Hay una escena del film, unos escasos y grises minutos, que vale la pena ser relatada. Richard está de vuelta de la feria a la que había llevado a sus hijos. Todo era normal una vez más, seguro. Francesca lo acompaña al centro de la ciudad para comprar los ingredientes para la cena y algunos elementos necesarios para el cuidado de la granja. Llueve torrencialmente. Richard se demora en la tienda mientras ella lo espera en la camioneta roja. Por la ventanilla logra divisar, empapado bajo el agua, a Robert. Él la mira y sonríe. Se sube a su camioneta azul de Washington. Francesca llora suavemente. Richard vuelve y se sienta al volante sin percatarse de las lágrimas de su esposa. El hombre arranca el coche y se coloca justo detrás del fotógrafo. El semáforo ya está en verde y la camioneta extraña, de la lejana ciudad capital, no arranca. Richard toca la bocina y no ve lo que sucede a su alrededor. Francesca le había regalado a Robert una medalla muy especial que había traído desde Asís. Él, que sabía que ella lo observaba desde el automóvil de atrás, la cuelga en el espejo retrovisor como diciéndole que no le sería fácil olvidarla.

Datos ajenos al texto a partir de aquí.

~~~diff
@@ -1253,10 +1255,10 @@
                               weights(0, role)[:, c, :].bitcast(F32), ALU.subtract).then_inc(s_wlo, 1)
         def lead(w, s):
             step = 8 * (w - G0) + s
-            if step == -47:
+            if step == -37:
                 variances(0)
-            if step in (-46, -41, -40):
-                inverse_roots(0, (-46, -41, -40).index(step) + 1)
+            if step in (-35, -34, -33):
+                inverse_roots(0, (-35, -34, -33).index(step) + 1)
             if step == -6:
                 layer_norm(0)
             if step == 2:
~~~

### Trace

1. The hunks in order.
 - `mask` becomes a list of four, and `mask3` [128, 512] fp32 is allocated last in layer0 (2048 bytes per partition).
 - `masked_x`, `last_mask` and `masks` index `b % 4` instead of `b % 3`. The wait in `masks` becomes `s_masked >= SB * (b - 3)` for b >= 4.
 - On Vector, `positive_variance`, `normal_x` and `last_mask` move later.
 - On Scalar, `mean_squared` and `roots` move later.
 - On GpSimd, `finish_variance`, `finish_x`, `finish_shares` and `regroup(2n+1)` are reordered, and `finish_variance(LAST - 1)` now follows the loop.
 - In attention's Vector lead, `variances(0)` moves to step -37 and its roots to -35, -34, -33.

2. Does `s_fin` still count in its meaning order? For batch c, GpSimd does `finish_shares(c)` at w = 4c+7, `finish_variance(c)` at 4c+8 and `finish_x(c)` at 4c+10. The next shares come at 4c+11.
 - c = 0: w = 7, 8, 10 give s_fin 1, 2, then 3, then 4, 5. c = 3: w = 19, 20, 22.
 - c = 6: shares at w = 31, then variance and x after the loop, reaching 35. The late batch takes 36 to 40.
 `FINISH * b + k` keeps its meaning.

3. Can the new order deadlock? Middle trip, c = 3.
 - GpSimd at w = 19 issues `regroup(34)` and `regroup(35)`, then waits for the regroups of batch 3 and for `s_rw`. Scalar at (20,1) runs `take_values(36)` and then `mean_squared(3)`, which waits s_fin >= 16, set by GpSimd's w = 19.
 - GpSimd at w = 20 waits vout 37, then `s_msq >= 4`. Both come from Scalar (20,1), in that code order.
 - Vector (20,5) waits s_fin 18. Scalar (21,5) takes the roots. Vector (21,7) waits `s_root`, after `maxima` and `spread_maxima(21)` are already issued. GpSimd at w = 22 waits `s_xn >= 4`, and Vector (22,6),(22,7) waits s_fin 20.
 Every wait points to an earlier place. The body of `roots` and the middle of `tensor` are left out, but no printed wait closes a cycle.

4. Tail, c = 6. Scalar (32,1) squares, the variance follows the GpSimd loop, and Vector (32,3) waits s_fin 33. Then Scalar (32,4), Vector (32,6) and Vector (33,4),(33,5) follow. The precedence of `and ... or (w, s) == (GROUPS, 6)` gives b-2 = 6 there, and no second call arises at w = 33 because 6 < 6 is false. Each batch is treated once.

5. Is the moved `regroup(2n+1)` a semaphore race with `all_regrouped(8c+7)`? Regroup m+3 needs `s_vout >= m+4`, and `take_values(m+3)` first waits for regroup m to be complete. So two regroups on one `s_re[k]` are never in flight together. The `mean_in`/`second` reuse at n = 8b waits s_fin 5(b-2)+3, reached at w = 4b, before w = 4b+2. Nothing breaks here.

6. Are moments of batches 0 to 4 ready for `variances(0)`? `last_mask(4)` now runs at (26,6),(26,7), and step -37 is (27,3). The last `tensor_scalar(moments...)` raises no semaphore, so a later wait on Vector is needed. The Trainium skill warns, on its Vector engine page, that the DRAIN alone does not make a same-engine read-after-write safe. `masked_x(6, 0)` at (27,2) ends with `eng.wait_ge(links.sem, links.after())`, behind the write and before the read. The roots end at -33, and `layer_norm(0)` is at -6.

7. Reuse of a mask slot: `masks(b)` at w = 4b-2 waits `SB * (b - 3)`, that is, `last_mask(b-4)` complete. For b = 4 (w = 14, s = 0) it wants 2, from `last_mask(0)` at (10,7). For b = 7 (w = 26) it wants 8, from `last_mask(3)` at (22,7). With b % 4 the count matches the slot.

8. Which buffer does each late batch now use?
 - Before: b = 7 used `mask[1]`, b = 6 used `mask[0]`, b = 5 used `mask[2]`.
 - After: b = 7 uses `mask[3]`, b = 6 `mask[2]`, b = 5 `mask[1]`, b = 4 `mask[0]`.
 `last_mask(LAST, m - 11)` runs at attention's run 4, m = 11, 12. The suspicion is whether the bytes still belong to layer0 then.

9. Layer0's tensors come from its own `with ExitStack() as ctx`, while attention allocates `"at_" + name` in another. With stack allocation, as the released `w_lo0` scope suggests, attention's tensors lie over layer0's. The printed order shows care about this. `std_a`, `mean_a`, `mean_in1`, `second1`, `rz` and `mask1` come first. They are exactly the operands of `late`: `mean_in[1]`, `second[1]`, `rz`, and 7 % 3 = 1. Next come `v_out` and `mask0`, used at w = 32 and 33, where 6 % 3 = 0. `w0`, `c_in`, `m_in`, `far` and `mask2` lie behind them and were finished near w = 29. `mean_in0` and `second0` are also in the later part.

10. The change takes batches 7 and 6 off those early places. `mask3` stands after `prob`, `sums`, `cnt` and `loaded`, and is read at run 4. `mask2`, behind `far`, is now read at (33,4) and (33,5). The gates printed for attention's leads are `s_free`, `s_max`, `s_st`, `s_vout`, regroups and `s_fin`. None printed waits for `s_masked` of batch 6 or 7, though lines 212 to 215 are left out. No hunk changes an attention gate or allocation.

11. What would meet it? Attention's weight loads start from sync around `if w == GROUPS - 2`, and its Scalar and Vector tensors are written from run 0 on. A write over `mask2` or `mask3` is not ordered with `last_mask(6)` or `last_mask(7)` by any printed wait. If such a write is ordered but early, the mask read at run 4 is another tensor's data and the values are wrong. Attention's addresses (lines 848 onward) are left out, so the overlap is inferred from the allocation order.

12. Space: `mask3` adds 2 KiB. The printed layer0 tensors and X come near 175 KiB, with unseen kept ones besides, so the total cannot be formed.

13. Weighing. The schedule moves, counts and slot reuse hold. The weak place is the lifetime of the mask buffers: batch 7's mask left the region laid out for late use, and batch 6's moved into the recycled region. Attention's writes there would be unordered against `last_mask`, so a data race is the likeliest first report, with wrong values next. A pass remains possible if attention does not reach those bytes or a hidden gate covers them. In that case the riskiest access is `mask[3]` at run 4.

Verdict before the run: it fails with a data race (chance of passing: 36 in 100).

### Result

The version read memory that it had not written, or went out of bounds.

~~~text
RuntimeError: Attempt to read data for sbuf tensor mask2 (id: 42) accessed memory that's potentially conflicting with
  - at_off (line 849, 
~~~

Lejanas y obsoletas resultan las palabras de este trotamundos en esa cocina de 1965: “No quiero tener que necesitarte”. “¿Por qué?”, pregunta ella. “Porque no puedo tenerte”. Richard sigue tocando la bocina. Francesca toma el picaporte imperceptiblemente. Robert está esperando la respuesta a su sutil pregunta. Francesca comienza a girar el picaporte y nota que Robert enciende la luz de guiño, ofreciéndole la fuga hacia lo nuevo, lo salvaje, lo erótico, el amor profundo de esos cuatro días eternizado en esa huída. Ella sostiene el picaporte firmemente. Pero Robert arranca el coche, gira a la izquierda y desaparece en la ruta inundada. Francesca llora desconsoladamente, soltando la aldaba. Richard le pregunta qué le pasa y ella responde que se le pasaría enseguida.


Esa escena de Robert preguntándole con la luz de guiño qué decisión había tomado y ella, a punto de largarse con él pero deteniendo su impulso en el último instante, es desgarradora, romántica y hermosa, cruel y tristemente hermosa. En esta noche de lunes relato esta película que me encantó, me emocionó y que creí justo mencionar en HND. Y aunque el nunca bien ponderado Lupine de LIA haga una pregunta inteligente como la de qué me van a hablar de amor explicando que conseguir pareja es una paja; y aunque una propaganda de desodorante nos diga que son tiempos difíciles para el romanticismo; y aunque esto es tan sólo una película, yo quiero darle por lo menos 4 ‘Sócrates es un gato’ a Los Puentes de Madison porque logró su objetivo, me vendió la historia, me entretuvo y me hizo hablarle a Clint Eastwood y decirle ‘Pa, sacála a bailar’ cuando ella estrena su vestido nuevo sólo para estar con él en la cocina de su granja. Y eso me gustó. Después de todo, como reza el programa de Gasti Pauls, mejor hablar de ciertas cosas.